“Control over change would seem to consist in moving not with it but ahead of it. Anticipation gives the power to deflect and control force.” Marshall McLuhan


Due diligence is behaviour designed to ensure before we put our money down that what we intend to buy and what the seller ultimately delivers are one and the same. Some would call that protecting an investment. Others would call it common sense. Personal Due Diligence calls it both.

Decisions about post-secondary education have consequences that involve life, career, family and financial stability. Too many parents believe that graduating from any institution of higher learning, university in particular, is a guarantee of well-paid, secure, predictable work. There are no such guarantees: only enhanced likelihoods. What we do know for sure is that we’re living in a post-industrial economy: yesterday’s manufacturing jobs and the ones that supported them are gone. What happened to blue-collar workers is now happening to white-collar workers.
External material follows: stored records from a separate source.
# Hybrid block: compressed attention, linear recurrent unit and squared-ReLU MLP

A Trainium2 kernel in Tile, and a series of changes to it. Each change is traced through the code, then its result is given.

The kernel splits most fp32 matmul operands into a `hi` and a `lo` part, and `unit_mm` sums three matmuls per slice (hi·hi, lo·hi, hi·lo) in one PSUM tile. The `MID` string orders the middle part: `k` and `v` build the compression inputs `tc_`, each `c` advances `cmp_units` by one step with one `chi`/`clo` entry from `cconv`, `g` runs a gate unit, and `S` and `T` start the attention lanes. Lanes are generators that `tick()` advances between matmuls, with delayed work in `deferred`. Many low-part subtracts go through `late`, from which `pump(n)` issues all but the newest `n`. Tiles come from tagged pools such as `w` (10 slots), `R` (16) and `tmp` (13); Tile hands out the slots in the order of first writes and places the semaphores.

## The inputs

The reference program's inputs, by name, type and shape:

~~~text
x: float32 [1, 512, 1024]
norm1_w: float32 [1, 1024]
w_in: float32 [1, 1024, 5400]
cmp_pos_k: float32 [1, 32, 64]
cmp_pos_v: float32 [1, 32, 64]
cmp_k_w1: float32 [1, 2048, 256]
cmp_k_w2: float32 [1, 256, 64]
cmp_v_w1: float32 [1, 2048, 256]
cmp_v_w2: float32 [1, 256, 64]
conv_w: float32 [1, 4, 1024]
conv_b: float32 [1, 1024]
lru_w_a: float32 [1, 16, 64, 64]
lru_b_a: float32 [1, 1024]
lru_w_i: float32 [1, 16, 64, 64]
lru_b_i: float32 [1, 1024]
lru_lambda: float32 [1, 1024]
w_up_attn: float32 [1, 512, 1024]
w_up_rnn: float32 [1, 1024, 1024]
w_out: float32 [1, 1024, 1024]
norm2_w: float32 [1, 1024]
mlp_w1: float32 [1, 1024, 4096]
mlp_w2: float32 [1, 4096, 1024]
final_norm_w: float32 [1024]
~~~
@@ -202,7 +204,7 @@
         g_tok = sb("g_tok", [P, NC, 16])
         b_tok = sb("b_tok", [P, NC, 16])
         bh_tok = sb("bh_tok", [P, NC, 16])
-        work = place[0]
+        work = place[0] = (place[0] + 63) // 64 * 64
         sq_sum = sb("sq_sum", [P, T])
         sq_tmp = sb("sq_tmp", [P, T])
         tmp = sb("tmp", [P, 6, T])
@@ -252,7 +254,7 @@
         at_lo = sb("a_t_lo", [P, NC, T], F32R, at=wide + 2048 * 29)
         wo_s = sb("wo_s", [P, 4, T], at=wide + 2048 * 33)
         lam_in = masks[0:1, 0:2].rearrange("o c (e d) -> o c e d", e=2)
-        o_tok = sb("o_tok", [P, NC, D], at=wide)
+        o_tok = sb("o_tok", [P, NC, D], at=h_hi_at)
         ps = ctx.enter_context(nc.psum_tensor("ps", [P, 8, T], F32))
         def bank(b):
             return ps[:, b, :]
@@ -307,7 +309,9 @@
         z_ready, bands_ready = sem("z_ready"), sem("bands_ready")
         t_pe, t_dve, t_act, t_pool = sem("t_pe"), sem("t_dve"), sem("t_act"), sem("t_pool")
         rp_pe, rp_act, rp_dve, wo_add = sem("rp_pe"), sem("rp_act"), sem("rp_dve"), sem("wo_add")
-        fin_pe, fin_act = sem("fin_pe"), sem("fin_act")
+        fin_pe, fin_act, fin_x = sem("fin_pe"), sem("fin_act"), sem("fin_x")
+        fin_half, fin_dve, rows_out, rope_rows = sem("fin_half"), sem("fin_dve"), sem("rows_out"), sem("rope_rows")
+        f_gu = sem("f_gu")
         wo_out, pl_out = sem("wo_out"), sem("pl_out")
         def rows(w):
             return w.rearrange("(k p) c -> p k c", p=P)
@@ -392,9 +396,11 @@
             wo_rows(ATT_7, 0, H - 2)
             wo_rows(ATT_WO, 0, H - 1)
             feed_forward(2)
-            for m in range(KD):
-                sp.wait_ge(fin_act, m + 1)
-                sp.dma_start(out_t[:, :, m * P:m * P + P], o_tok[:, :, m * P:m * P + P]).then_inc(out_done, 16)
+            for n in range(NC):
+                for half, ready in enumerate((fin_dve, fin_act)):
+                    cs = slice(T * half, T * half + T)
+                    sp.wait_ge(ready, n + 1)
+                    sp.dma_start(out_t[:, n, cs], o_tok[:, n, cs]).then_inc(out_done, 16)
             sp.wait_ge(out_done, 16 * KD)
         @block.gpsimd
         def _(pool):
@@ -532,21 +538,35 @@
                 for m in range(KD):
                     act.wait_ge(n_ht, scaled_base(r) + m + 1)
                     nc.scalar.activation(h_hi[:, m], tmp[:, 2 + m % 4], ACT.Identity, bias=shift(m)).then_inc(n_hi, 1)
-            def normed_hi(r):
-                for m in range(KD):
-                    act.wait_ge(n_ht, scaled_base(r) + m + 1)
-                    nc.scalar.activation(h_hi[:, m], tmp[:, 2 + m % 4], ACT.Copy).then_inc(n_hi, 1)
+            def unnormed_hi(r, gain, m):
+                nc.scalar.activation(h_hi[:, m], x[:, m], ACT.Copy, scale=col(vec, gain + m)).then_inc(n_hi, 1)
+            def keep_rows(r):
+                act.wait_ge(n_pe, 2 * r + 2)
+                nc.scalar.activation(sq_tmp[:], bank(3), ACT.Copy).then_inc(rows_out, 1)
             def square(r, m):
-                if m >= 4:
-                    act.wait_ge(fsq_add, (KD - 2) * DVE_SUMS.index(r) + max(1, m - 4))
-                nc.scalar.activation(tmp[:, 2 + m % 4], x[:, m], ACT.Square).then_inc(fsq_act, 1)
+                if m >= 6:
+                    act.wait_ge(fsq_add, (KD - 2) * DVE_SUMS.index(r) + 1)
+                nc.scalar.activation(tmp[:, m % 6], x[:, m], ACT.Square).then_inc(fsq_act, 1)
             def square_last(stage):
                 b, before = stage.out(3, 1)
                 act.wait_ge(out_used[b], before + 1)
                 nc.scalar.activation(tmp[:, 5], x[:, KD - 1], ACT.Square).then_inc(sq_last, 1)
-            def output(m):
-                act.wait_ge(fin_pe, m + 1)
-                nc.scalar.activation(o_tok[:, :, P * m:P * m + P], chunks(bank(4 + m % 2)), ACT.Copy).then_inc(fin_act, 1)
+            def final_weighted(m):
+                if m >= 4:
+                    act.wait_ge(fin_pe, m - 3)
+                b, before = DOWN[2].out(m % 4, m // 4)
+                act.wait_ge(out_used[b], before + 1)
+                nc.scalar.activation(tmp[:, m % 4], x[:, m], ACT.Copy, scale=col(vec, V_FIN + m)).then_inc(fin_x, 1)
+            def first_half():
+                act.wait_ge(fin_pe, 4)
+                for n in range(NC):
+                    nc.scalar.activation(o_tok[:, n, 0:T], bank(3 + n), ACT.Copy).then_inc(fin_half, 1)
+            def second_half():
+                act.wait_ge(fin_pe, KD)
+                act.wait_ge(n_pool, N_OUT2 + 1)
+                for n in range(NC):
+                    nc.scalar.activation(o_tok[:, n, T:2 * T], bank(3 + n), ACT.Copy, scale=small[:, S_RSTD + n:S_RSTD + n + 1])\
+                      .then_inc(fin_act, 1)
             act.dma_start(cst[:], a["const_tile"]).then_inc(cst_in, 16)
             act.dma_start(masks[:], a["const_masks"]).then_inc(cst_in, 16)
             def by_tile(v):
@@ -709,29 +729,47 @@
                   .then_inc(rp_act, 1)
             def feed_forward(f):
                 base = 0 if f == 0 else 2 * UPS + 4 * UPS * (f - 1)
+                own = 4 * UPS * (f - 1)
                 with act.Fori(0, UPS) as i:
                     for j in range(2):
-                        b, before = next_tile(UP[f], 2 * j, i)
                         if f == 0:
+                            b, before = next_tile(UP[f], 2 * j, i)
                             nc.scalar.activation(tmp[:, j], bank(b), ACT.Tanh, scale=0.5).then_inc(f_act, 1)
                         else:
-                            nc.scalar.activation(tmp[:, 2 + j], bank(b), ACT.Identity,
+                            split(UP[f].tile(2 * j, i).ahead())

As Wikipedia puts it, “Information, knowledge, and creativity are the new raw materials of such an economy.”

According to the Conference Board of Canada: “The distinction between college and university is less important than the relevance of the discipline to the workplace, since it is relevance—along with supply and demand—that sets the market price for skilled talent.” Degrees in some disciplines are more likely to lead to work than others.

Research done in Alberta in 2005 showed that young people consult their parents in these matters more often than any other group and by a wide margin. But outdated ways of thinking, like old habits, die hard. Decisions based on wishful thinking rather than fact-based understanding of labour market and technological trends are some of the greatest risks our children face. The evidence has been accumulating since 2012 and the trend shows no sign of abating.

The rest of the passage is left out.